El protocolo es insustituible y las pautas sagradas. El paciente entregado al
entramado hospitalario pasa a pertenecer a los rectores de este, que están
aún mas legitimados, no ya solo con la firma protocolaria de los
consentimientos informados y con el acceso del enfermo a la carta de sus
derechos, meros tics creados para la imagen más liberal y democrática de la
política sanitaria de turno, sino que ante el pavor, desconcierto y miedo que
produce el enfrentamiento con la muerte, los familiares ponen en manos
de la institución sanitaria y por ende del médico a su enfermo, que ya deja
de serlo.
En este momento, el muriente es un pecio errante, un ser arrojado a la
soledad más terrible, un ser sufriente con muchas necesidades que han de
ser satisfechas para no hacer de su último tramo lo peor.
En respuesta a esa situación, donde han confluido otras en las que la
obsesión terapéutica ha trasvasado los límites de la autonomía del
muriente, y donde amparados en determinadas creencias religiosas, se
identificaba dolor y sufrimiento como trascendentes y necesarios de
aceptar como actitud purificadora para el muriente, surgieron las unidades
de Cuidados Paliativos.
Esta medicina paliativa, a la que desgraciadamente aún se considera como
una medicina de segundo orden, nace de objetivos distintos de la medicina
curativa, se desarrolla en torno a la mejora de calidad de vida del muriente.
No busca ya la prolongación de la vida a cualquier precio.

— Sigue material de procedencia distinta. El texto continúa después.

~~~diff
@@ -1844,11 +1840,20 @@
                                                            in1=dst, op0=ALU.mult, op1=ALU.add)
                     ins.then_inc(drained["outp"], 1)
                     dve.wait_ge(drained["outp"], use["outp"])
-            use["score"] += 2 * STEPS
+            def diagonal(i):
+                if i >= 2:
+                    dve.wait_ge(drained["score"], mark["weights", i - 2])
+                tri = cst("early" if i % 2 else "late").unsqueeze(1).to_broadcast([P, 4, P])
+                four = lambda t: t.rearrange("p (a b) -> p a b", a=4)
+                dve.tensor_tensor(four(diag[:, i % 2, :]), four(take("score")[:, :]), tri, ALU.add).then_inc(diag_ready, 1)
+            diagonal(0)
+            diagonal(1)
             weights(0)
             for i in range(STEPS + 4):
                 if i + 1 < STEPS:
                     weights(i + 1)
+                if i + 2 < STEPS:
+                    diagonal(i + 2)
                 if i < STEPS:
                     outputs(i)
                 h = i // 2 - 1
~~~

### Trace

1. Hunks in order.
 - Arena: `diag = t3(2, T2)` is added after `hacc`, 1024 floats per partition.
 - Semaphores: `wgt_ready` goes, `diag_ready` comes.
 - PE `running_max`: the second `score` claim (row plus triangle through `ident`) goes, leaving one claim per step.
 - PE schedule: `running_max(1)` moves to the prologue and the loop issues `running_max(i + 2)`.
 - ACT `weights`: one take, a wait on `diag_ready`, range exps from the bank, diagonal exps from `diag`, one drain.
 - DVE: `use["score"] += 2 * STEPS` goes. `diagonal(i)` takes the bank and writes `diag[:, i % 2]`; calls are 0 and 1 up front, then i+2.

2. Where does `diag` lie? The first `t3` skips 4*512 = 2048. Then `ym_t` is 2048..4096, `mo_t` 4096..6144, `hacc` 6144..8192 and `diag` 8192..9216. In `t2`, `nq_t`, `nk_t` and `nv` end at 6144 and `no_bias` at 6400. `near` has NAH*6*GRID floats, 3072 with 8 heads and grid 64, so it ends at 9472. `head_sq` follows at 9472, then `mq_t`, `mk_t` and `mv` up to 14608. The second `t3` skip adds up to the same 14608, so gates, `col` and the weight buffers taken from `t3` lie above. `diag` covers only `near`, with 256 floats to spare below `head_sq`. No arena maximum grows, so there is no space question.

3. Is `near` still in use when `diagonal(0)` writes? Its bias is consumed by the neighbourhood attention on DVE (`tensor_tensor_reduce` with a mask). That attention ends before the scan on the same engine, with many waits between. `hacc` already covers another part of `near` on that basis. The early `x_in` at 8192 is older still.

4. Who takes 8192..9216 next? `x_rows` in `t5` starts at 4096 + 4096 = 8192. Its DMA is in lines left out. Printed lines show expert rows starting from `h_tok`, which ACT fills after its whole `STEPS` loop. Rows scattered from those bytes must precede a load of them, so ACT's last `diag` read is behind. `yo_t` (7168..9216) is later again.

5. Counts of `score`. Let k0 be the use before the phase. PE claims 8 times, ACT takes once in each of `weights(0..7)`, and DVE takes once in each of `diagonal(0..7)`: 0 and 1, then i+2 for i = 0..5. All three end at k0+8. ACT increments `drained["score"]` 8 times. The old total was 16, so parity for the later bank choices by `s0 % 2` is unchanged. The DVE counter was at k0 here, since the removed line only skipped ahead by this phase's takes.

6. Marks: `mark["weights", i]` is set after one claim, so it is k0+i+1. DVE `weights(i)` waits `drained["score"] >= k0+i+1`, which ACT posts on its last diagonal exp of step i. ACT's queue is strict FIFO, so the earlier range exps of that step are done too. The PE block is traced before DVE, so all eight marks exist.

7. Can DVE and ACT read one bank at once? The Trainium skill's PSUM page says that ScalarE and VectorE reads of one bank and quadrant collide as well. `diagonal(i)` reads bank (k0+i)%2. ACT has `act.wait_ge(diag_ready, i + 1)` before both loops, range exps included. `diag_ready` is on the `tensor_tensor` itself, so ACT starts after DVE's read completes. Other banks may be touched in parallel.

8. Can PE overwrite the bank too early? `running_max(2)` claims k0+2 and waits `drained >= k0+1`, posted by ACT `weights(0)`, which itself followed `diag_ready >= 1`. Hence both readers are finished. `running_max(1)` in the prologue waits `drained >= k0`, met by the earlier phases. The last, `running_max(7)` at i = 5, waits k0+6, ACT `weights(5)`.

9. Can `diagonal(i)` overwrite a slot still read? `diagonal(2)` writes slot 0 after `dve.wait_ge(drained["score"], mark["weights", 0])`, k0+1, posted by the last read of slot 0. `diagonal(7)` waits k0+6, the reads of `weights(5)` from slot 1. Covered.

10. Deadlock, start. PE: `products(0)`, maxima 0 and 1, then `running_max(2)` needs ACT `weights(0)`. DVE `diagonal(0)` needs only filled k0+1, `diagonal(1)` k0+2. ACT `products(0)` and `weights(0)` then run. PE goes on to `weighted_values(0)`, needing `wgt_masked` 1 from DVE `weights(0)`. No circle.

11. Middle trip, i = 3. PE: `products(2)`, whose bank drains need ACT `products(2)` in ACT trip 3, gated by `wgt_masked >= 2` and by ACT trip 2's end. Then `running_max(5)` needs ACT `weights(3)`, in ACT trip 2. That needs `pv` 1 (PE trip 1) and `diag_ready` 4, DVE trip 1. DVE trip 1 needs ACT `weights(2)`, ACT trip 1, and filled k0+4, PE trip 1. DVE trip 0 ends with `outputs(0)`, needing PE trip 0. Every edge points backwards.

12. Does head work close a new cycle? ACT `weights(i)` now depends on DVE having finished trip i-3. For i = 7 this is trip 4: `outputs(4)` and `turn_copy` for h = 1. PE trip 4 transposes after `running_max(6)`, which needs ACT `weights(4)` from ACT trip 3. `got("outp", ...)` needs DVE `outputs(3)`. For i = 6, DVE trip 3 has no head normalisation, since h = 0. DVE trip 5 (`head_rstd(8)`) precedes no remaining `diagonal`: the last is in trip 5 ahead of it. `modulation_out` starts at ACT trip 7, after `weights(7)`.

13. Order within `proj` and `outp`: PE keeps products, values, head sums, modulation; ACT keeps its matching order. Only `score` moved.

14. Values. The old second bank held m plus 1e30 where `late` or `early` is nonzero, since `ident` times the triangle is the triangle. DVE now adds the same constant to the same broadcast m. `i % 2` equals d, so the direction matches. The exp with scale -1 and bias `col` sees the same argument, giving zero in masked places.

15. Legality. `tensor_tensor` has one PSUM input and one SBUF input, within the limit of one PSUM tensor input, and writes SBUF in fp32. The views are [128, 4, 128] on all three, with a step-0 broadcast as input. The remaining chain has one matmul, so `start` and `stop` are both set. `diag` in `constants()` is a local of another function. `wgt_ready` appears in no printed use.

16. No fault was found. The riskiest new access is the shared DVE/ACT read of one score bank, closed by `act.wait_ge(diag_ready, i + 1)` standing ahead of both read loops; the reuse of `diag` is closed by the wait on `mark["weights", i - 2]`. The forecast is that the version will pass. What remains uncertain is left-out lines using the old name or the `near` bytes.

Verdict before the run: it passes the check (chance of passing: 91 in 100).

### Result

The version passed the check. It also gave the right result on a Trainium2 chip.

Ya no es una lucha contra el tiempo, sino un respeto por este como campo
de enriquecimiento y sentido. En su enfoque integral la medicina paliativa
ya no trata al cuerpo como algo fragmentado, propio de la medicina
curativa, sino como cuerpo de una persona, lo que Cecily Saunders
denomina “dolor total”.
En este punto se propone una participación en el grupo interdisciplinar del
orientador filosófico, en tres esferas que están directamente relacionadas y
que participan en simultáneo en la puesta en escena del final de una vida y
para las que se ofrecen algunas herramientas que no provienen
exclusivamente del método.
En este taller que desarrollaremos en dos sesiones de dos horas de duración
cada una. Desde una doble perspectiva, la de acompañamiento al muriente
y la de acompañamiento a su entorno en la construcción del duelo, el taller
busca acercarnos a un proceso que la postmodernidad ha desnaturalizado,
al tiempo que se ha deshumanizado arrancándolo de su escenario habitual
para trasladarlo a hospitales y tanatorios donde desposeerlo de su
verdadero sentido.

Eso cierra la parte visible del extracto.